→ **AIM OF THE EXERCISE**:
For the word "brought", search the records and show each line in which it occurs.

Collected data entries:
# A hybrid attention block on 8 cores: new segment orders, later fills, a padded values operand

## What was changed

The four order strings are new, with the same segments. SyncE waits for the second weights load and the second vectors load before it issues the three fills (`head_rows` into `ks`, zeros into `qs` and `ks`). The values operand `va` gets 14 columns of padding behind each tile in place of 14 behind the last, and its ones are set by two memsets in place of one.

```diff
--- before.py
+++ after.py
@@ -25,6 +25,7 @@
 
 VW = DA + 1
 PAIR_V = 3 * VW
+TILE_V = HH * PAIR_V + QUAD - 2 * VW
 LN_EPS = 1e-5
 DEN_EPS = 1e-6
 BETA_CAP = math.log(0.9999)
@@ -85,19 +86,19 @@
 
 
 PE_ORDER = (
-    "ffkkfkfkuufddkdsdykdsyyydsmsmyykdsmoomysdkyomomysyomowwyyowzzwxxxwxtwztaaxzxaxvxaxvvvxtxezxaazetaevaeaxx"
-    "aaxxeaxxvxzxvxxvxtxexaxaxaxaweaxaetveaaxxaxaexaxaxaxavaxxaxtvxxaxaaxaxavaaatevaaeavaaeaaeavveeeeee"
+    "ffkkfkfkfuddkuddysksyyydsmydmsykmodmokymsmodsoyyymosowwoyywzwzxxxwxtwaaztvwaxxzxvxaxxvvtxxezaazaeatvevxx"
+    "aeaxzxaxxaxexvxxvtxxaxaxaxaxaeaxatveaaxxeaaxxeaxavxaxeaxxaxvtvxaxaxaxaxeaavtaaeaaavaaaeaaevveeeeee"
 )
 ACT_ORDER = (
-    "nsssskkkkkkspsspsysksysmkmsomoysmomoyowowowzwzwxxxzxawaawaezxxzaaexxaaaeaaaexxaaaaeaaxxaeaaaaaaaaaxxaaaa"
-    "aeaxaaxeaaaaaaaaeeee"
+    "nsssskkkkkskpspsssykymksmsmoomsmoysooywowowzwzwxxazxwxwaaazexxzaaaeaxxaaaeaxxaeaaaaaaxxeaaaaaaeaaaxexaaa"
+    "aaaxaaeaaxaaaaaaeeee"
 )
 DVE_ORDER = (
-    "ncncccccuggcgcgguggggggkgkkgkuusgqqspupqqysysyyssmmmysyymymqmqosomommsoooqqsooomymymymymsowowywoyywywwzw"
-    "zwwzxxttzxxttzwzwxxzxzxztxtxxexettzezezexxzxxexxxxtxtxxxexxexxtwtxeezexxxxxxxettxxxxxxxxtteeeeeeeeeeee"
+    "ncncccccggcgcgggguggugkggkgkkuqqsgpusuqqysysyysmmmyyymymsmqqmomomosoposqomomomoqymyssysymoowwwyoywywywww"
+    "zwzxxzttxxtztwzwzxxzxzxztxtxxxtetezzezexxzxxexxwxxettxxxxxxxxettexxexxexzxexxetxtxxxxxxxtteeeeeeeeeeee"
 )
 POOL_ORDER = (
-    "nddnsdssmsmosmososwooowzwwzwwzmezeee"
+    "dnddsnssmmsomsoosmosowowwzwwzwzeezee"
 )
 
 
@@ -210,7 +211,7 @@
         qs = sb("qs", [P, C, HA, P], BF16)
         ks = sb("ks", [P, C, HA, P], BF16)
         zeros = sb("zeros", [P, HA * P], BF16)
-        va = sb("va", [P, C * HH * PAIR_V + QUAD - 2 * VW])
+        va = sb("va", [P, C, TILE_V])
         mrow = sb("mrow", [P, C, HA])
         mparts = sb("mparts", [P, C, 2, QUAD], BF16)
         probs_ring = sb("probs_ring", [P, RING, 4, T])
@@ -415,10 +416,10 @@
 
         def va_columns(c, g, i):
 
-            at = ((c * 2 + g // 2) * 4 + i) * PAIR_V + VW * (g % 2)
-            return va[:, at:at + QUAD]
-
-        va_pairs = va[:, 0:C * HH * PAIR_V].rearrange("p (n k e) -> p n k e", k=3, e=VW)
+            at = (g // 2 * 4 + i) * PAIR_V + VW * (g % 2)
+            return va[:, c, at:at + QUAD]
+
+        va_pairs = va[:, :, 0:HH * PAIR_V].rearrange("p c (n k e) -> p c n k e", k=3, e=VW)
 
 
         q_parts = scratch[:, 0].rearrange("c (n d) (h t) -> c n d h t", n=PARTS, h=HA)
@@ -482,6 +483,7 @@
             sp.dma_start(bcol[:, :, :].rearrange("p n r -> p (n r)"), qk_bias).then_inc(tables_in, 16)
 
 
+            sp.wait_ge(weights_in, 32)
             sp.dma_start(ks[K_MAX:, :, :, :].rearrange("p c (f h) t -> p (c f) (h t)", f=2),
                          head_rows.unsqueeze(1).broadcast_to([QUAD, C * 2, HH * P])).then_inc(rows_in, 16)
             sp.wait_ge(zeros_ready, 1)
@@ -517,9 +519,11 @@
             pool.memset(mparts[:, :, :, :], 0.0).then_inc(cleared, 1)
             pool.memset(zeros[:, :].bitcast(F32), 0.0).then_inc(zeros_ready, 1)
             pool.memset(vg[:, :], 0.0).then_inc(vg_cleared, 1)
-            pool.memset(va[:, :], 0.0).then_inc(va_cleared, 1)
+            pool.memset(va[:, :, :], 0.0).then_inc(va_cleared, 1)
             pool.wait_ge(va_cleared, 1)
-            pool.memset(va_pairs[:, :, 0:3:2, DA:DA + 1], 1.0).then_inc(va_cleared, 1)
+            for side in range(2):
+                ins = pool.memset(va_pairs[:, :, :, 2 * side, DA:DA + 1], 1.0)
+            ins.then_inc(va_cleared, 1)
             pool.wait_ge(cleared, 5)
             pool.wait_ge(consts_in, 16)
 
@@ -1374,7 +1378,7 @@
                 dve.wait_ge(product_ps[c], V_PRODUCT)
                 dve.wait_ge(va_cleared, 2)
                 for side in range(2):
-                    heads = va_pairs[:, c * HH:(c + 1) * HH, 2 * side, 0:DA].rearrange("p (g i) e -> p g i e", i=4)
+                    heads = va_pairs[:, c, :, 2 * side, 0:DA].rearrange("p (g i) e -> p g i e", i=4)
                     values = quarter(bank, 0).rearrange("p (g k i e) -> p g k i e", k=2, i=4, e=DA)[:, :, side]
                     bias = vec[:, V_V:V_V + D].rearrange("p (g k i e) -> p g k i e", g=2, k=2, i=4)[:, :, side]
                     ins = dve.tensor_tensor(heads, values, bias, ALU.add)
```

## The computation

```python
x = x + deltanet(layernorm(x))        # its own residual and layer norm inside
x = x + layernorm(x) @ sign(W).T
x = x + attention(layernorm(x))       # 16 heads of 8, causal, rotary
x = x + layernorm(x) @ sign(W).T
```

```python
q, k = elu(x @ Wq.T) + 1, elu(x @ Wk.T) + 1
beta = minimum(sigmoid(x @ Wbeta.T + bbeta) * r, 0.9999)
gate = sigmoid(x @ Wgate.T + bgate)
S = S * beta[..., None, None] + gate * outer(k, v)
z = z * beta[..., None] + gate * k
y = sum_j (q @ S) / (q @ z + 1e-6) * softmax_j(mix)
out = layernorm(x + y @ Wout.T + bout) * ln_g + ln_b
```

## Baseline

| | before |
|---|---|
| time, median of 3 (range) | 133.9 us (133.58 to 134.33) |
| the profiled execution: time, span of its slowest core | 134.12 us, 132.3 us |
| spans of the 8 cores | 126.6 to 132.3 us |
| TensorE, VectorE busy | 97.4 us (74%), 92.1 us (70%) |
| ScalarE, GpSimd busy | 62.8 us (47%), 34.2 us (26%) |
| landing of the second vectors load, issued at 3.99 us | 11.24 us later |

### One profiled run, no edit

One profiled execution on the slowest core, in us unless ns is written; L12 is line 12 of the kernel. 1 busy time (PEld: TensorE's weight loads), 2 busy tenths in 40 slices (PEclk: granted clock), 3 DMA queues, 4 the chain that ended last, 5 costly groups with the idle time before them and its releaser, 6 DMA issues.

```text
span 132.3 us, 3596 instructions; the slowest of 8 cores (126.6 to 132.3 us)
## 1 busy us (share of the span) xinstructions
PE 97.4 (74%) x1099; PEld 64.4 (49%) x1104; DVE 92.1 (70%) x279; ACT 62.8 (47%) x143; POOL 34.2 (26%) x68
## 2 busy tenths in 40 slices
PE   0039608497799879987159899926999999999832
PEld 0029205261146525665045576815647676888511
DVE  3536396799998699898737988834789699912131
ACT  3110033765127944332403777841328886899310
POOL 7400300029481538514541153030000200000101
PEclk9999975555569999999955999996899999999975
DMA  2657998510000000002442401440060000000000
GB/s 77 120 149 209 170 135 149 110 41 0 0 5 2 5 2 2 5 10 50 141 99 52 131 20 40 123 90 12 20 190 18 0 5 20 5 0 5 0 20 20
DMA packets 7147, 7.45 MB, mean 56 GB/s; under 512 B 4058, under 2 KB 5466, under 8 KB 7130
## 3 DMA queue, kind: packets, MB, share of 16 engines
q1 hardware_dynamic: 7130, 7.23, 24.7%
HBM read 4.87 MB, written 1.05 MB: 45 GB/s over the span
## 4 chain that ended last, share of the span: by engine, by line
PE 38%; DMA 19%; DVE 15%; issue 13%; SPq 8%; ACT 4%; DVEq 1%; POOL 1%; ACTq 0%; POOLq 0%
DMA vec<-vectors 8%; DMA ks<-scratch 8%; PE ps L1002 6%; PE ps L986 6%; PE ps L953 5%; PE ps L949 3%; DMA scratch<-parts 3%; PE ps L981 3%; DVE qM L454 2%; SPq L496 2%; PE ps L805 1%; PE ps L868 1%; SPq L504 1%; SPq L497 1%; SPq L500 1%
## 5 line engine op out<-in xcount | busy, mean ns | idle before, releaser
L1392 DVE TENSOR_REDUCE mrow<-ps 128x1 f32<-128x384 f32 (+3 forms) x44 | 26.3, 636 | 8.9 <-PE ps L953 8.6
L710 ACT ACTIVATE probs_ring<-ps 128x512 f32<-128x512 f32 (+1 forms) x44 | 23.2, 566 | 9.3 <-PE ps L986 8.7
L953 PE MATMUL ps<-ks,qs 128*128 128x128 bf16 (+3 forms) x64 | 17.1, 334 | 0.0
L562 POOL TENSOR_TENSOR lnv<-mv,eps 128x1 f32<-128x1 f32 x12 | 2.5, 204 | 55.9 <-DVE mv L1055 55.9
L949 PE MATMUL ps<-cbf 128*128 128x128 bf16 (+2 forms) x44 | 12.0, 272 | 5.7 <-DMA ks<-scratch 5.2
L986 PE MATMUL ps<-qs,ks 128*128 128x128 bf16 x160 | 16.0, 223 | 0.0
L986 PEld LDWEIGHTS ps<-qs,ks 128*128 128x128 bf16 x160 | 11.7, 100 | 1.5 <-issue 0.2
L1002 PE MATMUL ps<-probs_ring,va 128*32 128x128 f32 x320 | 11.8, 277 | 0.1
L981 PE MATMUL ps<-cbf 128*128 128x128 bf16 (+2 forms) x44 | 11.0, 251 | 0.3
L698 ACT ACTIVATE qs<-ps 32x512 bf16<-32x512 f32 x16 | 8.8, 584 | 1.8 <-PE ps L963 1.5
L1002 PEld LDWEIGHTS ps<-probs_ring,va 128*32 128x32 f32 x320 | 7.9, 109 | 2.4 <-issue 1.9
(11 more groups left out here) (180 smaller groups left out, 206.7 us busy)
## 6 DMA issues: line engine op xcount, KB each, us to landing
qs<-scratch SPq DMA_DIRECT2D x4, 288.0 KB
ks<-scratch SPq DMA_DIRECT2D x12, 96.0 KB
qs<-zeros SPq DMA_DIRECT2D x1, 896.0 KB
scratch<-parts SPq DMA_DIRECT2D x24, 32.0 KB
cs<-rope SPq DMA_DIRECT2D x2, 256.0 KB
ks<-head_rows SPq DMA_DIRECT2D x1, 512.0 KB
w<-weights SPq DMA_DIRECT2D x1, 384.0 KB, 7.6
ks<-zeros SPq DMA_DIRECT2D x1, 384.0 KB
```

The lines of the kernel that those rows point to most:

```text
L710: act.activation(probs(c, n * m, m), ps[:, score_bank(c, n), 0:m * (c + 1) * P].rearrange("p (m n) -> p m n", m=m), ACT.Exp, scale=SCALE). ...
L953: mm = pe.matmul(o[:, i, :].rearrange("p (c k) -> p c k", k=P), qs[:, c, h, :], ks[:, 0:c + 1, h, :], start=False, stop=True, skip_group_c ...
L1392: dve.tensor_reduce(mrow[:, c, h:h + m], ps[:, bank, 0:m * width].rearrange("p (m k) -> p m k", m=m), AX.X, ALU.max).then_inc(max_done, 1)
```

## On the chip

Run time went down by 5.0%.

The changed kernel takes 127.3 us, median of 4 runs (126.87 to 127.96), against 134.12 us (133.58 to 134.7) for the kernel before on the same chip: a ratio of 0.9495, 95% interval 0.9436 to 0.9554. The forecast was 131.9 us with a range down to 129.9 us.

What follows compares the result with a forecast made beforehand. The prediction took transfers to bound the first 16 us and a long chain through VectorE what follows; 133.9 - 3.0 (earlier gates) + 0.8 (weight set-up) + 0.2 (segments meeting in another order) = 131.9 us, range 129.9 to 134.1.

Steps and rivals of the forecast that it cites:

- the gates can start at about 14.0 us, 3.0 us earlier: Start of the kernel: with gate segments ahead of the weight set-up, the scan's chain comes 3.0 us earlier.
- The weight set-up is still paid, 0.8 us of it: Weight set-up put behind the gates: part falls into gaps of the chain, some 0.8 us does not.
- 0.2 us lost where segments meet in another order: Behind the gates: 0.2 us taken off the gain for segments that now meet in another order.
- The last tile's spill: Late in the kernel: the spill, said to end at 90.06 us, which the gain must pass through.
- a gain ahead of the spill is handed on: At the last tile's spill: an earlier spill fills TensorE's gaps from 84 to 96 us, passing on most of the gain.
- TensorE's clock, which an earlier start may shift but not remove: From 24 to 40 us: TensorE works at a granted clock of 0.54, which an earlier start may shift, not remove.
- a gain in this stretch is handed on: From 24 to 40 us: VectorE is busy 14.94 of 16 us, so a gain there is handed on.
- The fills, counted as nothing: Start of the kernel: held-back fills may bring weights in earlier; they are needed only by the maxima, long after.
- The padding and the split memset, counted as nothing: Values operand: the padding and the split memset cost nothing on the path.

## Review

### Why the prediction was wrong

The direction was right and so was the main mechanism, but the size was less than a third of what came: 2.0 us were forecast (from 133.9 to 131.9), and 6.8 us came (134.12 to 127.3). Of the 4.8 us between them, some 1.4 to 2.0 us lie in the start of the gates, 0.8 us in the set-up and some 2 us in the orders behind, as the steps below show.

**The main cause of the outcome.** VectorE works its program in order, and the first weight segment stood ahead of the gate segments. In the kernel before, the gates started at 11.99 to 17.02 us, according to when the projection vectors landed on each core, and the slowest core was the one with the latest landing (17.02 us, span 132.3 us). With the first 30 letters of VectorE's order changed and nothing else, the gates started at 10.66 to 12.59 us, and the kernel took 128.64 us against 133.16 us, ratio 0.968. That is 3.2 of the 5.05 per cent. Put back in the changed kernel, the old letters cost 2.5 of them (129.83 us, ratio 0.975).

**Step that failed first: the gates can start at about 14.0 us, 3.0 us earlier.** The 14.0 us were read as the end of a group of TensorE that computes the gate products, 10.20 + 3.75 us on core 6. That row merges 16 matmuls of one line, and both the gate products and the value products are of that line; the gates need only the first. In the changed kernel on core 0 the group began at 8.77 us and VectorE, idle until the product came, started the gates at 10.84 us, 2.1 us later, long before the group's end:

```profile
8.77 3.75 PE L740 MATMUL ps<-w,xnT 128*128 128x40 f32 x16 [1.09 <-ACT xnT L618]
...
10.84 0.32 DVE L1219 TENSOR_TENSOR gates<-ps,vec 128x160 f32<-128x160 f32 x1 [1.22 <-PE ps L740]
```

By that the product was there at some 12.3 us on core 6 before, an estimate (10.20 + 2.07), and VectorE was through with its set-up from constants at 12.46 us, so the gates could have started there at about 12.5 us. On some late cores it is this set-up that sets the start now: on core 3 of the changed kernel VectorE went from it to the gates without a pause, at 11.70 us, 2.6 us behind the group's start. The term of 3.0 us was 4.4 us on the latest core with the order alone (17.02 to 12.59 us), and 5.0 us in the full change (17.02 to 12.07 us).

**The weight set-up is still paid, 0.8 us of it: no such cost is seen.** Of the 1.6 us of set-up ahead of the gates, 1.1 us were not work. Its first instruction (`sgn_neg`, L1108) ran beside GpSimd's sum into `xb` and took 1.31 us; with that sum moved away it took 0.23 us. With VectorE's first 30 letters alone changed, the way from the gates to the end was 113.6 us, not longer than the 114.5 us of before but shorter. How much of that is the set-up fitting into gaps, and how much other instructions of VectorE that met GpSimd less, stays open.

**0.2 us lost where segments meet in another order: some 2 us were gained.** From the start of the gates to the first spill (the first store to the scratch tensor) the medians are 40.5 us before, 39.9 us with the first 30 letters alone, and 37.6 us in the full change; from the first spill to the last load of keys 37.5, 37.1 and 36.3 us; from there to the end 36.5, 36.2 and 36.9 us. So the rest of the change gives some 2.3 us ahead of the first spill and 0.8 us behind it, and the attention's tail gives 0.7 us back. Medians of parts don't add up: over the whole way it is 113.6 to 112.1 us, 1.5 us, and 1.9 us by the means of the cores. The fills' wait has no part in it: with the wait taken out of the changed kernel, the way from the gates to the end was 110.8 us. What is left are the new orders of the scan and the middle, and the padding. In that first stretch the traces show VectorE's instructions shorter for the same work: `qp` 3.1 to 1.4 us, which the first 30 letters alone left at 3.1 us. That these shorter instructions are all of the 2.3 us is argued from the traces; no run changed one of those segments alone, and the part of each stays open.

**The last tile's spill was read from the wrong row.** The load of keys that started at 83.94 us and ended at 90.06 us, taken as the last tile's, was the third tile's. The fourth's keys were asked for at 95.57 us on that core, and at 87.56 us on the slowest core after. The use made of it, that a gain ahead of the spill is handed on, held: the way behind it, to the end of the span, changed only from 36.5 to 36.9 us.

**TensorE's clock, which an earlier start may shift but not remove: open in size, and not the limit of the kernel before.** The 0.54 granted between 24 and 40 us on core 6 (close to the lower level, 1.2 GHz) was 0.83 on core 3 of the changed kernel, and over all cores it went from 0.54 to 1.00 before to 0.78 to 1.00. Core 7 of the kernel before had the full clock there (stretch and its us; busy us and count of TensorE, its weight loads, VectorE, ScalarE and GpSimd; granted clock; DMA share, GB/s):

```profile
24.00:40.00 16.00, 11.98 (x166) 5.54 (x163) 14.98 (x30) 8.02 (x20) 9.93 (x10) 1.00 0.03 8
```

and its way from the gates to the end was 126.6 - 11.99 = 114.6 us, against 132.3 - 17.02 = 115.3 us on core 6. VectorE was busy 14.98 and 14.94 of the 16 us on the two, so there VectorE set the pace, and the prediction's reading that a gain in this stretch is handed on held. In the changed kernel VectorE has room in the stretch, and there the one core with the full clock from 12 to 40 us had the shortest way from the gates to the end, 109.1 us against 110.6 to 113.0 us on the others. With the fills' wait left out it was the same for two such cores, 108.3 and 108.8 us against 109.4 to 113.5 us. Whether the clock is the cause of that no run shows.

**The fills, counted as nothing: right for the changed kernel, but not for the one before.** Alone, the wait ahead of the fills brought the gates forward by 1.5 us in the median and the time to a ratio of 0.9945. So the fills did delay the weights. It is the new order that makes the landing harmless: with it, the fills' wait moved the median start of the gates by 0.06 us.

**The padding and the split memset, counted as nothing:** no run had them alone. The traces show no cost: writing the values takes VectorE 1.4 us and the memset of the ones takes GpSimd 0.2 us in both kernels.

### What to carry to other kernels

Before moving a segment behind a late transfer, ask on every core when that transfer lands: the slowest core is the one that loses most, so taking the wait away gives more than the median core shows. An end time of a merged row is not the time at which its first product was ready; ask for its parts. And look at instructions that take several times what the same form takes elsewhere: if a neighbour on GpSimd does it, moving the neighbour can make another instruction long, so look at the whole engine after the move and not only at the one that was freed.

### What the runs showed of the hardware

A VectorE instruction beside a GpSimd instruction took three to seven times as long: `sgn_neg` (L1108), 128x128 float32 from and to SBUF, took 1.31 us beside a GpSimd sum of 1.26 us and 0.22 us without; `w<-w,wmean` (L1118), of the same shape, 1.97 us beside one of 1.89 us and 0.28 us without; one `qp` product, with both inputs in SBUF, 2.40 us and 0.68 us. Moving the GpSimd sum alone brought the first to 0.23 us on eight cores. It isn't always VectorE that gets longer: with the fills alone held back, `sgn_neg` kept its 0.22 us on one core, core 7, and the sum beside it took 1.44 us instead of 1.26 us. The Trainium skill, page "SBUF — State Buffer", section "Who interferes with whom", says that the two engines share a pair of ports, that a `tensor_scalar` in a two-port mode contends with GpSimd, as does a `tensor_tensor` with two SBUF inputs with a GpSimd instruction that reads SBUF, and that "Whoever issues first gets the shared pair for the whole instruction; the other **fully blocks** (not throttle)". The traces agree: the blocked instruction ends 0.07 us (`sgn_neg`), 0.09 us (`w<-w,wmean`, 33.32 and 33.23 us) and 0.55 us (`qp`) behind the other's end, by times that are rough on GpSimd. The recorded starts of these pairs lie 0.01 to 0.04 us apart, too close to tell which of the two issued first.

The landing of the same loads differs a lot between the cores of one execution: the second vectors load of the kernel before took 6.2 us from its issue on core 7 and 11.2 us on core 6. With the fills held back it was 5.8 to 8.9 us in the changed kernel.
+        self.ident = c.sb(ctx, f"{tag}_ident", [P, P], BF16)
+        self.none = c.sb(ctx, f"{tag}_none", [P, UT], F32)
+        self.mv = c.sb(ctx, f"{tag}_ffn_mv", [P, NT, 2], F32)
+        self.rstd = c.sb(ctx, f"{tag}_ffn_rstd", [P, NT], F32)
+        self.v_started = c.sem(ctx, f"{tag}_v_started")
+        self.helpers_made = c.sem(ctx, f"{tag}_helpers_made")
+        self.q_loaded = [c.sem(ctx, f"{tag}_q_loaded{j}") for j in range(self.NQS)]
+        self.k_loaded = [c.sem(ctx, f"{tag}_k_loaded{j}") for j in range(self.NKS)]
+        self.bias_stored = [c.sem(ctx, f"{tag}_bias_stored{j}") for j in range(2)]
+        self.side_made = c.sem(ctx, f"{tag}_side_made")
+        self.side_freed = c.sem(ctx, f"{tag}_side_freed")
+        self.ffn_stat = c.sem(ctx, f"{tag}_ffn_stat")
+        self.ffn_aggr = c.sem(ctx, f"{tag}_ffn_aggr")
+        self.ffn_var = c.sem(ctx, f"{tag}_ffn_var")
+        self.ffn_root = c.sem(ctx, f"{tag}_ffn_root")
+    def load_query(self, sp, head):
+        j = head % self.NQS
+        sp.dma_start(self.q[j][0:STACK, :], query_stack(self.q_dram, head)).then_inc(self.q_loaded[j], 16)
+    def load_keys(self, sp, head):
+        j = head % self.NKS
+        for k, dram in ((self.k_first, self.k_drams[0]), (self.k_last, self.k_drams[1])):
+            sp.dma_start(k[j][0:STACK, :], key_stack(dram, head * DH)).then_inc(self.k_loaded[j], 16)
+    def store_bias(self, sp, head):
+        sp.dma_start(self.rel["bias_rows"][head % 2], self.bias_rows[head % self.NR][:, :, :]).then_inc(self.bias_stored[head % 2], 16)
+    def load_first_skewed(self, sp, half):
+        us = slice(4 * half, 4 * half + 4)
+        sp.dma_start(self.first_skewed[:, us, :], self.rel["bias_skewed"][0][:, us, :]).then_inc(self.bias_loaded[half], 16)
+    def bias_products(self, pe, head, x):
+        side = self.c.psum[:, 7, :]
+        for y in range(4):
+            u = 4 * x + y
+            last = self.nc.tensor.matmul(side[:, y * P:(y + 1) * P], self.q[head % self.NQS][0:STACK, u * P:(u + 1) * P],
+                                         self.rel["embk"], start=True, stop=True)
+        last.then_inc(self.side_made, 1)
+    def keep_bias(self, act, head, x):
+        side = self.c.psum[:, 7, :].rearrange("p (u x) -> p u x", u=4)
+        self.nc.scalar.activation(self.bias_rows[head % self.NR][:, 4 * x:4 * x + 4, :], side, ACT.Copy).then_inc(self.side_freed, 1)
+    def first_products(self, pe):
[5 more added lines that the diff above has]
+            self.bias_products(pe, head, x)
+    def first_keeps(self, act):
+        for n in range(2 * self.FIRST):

→ **EXPECTED ANSWER**:
**The fills, counted as nothing: right for the changed kernel, but not for the one before.** Alone, the wait ahead of the fills brought the gates forward by 1.5 us in the median and the time to a ratio of 0.9945. So the fills did delay the weights. It is the new order that makes the landing harmless: with it, the fills' wait moved the median start of the gates by 0.06 us.
A VectorE instruction beside a GpSimd instruction took three to seven times as long: `sgn_neg` (L1108), 128x128 float32 from and to SBUF, took 1.31 us beside a GpSimd sum of 1.26 us and 0.22 us without; `w<-w,wmean` (L1118), of the same shape, 1.97 us beside one of 1.89 us and 0.28 us without; one `qp` product, with both inputs in SBUF, 2.40 us and 0.68 us. Moving the GpSimd sum alone brought the first to 0.23 us on eight cores. It isn't always VectorE that gets longer: with the fills alone held back, `sgn_neg` kept its 0.22 us on one core, core 7, and the sum beside it took 1.44 us instead of 1.26 us. The Trainium skill, page "SBUF — State Buffer", section "Who interferes with whom", says that the two engines share a pair of ports, that a `tensor_scalar` in a two-port mode contends with GpSimd, as does a `tensor_tensor` with two SBUF inputs with a GpSimd instruction that reads SBUF, and that "Whoever issues first gets the shared pair for the whole instruction; the other **fully blocks** (not throttle)". The traces agree: the blocked instruction ends 0.07 us (`sgn_neg`), 0.09 us (`w<-w,wmean`, 33.32 and 33.23 us) and 0.55 us (`qp`) behind the other's end, by times that are rough on GpSimd. The recorded starts of these pairs lie 0.01 to 0.04 us apart, too close to tell which of the two issued first.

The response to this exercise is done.